Finding related items in your RSS datastore

08 March, 2005

Jon Udell’s latest screencast “The on-demand blogosphere” shows how he mines the data stored by his aggregator to find out who on his blogroll has made a post related to what he’s reading at a given moment, based on anything from the currently selected word in a block of text, to the URLs the text links to.

It’s all very clever, and probably quite useful if you only skim read your aggregator, or have a veritable mountain of sources to look at, but it’s clearly version 0.1 as far as this kind of thing goes (as Jon himself suggests).

For me, the next step would be to automate the searching; using either Greasemonkey or an extension to display either a sidebar or a section in-page containing the related links.

Taking Jon’s step of then searching out through the blogrolls of the people you’re subscribed to is harder by an order of difficulty, primarily because there’s no easy way of discovering exactly who they subscribe to (if they even make it public). There’s always the chance that they might have a FOAF file, but then the problem becomes one of identifying which link in their FOAF file is to a blogroll file (probably in OCS or OPML) before you’ve actually downloaded it.

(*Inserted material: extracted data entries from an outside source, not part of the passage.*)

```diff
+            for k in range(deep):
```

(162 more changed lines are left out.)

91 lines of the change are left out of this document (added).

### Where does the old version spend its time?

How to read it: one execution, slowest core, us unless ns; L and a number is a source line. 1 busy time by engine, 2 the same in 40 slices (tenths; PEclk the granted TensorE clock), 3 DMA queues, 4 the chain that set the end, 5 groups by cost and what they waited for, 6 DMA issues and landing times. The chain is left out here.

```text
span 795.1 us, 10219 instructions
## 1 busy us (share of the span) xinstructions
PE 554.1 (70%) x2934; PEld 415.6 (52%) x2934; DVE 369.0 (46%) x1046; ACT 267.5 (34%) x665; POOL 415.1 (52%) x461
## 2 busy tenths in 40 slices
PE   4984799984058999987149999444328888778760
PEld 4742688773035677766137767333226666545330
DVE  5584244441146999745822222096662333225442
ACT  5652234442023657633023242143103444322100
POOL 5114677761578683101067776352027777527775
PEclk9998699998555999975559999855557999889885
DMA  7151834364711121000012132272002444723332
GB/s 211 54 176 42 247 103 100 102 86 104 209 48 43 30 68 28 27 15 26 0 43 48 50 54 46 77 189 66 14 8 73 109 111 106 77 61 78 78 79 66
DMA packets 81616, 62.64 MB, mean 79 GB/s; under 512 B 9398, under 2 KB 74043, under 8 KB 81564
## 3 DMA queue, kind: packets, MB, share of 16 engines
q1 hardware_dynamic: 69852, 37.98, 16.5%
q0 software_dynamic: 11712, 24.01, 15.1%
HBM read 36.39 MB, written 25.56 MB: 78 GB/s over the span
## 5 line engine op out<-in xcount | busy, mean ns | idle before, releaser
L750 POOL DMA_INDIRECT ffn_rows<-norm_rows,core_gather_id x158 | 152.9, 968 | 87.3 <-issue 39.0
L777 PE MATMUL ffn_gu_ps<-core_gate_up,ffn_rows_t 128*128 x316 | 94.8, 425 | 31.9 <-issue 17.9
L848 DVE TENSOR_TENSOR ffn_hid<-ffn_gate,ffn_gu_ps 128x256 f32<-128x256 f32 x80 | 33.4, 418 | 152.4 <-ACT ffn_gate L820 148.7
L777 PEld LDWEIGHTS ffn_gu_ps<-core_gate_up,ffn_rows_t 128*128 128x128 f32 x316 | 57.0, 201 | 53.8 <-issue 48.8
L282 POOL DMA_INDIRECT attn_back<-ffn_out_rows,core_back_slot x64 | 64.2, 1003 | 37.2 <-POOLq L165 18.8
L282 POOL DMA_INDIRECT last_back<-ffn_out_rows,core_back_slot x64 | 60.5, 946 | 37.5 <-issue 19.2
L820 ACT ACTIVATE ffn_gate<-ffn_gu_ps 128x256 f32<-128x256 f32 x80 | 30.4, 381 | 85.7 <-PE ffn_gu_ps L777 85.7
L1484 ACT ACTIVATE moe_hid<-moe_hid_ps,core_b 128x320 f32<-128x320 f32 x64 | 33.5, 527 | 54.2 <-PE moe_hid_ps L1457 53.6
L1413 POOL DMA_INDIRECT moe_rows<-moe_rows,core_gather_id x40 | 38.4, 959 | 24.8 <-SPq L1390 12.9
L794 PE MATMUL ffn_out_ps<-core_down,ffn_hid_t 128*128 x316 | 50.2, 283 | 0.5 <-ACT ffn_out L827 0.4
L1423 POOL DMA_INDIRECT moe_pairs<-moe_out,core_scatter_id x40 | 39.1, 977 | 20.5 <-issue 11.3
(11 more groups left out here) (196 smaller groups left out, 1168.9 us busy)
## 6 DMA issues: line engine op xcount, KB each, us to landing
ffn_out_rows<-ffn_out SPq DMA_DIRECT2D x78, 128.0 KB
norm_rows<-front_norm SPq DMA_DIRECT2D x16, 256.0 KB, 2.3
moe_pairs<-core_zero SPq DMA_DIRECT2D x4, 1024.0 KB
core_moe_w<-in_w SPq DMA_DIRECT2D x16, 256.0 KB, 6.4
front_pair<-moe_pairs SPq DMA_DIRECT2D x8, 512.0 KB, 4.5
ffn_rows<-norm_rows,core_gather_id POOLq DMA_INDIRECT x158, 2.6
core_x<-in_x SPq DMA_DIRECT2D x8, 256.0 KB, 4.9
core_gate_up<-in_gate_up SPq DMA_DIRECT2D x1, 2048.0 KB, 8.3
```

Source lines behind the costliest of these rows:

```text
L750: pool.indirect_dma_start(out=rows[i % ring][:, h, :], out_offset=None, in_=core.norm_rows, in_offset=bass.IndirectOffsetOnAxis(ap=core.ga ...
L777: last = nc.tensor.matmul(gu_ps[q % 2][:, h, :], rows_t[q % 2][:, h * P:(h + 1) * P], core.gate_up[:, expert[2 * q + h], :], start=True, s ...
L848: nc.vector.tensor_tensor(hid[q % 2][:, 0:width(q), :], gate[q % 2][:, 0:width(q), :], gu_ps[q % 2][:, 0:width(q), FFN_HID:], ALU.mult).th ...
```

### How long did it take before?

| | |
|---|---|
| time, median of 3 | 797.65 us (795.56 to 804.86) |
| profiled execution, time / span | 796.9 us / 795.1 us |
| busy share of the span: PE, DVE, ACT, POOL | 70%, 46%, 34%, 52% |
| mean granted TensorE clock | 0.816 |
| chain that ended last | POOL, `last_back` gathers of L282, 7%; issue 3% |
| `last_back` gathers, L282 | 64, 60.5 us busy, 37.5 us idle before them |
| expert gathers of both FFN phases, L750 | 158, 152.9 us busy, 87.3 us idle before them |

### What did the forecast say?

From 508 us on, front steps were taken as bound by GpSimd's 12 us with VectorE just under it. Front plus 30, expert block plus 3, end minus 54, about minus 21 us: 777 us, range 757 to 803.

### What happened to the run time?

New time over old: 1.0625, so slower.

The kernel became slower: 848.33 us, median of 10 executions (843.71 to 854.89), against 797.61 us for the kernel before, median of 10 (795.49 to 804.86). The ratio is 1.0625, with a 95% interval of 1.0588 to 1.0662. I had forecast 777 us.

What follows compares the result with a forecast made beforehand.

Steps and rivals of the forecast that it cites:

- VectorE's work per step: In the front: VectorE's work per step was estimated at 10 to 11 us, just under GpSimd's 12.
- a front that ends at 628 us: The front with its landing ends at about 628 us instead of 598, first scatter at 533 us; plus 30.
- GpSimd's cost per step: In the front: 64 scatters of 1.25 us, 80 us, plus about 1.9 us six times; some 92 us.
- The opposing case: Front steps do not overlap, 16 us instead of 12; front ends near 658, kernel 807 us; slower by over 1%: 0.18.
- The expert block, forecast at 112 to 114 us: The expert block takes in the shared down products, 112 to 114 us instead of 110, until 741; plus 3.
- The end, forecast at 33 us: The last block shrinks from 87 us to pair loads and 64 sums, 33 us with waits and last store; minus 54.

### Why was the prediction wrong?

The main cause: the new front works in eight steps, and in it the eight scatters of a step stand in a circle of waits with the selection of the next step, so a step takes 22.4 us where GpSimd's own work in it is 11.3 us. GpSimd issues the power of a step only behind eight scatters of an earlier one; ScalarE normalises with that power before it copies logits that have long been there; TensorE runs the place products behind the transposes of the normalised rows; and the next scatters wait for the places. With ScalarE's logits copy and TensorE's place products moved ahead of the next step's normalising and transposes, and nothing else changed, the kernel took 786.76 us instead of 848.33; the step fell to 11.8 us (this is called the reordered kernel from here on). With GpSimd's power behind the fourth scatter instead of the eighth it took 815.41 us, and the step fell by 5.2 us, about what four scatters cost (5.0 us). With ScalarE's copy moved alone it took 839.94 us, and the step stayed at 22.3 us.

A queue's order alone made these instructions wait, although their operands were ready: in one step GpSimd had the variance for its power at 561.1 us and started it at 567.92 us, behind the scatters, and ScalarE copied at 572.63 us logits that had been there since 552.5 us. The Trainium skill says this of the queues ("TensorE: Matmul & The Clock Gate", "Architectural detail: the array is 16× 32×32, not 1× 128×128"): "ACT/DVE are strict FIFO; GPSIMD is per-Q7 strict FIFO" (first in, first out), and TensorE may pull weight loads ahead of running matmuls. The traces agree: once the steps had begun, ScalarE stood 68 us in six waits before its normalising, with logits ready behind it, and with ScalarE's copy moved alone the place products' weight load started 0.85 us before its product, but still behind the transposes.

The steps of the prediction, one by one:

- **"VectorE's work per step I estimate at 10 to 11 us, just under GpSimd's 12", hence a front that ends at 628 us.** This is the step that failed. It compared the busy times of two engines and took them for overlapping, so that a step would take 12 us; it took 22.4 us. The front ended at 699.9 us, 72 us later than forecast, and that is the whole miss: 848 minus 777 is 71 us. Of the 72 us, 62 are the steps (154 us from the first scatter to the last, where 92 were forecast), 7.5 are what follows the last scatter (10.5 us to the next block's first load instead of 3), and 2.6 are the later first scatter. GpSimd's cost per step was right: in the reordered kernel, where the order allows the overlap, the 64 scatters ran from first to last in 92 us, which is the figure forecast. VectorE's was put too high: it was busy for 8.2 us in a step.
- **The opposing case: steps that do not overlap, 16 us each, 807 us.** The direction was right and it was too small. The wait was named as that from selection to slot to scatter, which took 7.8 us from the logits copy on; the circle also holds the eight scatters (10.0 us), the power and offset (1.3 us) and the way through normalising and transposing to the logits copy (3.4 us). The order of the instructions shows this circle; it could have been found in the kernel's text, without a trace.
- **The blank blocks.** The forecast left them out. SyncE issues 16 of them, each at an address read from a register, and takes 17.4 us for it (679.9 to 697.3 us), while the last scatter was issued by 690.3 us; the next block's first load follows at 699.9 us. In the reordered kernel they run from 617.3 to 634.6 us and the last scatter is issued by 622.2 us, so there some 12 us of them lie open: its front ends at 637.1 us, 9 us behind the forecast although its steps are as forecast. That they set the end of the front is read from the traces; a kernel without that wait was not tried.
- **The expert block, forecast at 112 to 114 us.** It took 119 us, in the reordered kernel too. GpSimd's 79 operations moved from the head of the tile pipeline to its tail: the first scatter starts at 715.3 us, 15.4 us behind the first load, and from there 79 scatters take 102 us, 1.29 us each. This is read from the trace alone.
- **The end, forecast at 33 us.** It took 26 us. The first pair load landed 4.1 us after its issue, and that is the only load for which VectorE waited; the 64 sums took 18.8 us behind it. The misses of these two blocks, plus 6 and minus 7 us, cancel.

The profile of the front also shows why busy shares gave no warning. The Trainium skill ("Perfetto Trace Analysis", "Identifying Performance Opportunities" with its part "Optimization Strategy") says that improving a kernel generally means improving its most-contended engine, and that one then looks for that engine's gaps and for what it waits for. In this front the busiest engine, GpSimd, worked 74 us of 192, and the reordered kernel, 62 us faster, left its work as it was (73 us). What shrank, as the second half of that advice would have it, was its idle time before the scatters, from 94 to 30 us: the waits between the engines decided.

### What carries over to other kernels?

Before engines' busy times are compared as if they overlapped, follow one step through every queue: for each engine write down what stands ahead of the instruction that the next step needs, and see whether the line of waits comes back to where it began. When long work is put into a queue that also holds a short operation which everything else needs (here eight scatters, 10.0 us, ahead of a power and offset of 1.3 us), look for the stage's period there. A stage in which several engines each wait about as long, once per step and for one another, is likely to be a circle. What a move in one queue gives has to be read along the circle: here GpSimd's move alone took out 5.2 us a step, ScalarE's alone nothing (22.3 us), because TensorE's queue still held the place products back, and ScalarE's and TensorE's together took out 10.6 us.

I imagine there’s some way you could centralise it all by using Bloglines and associating the blogs you read with user IDs, and then harvesting the public blogrolls, but that’s just a wild guess.

Tantalisingly though, all this stuff seems just out of reach. I can’t think of any truly practical way of going about it (especially in a decentralised way, which would be the most useful). I’m sure this is the moment where I’m supposed to say that the semantic web will save us, but I really can’t think of any way it helps here, sorry 🙂

Comments

alf

08 March, 2005 at 17:50

If every weblog had a little OAI-compatible search engine, then your spider could go from site to site asking a) if there were any results at that site and b) if that site recommended any other sites for this kind of information.

http://hublog.hubmed.org/archives/000486.html

How likely is that to happen though.

Pip

09 March, 2005 at 11:31

Exactly.

It’s a nightmare. Where’s the RSD file for blogrolls? WSIL seems a little too obscure to me. I’ve seen some people put links to OPML files in the <head> section of their webpage, but with no common identifier (and, urgh, OPML), it’s pretty useless.